Saved entries:
○ ○ ○ ○
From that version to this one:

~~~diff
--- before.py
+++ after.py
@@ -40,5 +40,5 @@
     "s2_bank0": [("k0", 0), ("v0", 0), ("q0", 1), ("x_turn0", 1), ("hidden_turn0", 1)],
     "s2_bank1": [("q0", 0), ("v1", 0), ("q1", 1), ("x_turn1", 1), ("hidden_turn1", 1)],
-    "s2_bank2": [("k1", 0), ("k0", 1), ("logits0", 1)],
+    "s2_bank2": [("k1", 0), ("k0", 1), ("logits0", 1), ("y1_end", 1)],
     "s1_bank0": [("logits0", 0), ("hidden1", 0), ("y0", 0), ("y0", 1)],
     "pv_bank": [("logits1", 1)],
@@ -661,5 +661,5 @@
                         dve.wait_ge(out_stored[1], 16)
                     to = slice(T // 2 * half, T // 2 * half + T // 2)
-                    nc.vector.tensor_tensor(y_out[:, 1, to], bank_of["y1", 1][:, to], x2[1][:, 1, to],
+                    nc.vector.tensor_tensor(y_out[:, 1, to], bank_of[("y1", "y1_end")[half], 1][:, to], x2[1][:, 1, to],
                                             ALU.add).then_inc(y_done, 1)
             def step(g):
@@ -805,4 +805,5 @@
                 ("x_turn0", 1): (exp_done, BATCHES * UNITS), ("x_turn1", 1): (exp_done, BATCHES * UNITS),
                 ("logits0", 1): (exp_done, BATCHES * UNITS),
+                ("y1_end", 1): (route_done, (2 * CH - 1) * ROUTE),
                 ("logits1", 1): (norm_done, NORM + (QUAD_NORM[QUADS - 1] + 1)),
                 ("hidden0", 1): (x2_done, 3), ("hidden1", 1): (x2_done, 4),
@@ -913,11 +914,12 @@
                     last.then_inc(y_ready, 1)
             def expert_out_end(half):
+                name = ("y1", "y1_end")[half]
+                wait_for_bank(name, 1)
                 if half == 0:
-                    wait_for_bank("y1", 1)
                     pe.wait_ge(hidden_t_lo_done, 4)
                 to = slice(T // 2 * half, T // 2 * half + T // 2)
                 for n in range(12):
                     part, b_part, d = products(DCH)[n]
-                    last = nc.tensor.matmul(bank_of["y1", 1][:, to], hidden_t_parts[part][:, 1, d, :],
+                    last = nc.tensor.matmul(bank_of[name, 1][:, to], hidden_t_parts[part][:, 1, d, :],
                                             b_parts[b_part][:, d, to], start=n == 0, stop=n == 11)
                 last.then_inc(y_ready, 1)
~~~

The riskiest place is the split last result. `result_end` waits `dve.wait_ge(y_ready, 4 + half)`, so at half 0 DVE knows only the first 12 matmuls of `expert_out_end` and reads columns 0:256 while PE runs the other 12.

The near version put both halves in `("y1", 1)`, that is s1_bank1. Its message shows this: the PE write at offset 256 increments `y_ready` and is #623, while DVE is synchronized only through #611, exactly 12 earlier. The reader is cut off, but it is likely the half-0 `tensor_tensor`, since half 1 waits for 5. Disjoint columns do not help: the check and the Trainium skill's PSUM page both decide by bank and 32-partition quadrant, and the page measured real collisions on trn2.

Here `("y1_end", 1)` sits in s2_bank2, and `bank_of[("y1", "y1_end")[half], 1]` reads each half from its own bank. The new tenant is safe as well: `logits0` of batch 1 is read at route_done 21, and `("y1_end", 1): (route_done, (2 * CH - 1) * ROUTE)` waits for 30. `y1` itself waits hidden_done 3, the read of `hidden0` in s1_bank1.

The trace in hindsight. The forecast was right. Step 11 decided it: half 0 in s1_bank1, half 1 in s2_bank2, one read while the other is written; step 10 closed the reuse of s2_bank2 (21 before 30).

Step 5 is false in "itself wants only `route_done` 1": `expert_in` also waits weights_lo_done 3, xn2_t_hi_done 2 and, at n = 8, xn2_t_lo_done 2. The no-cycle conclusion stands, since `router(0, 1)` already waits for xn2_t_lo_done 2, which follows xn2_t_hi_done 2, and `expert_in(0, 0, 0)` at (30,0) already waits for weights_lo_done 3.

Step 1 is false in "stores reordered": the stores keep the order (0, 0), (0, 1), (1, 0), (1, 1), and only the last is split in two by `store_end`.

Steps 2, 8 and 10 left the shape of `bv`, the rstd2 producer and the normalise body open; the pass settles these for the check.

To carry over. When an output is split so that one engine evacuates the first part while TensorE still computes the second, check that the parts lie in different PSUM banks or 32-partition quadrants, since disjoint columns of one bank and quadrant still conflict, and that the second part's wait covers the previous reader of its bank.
○ ○ ○ ○
TASK DIRECTIONS: Pull every line with "BATCHES" from the records.

TASK OUTPUT:
                 ("x_turn0", 1): (exp_done, BATCHES * UNITS), ("x_turn1", 1): (exp_done, BATCHES * UNITS),
                 ("logits0", 1): (exp_done, BATCHES * UNITS),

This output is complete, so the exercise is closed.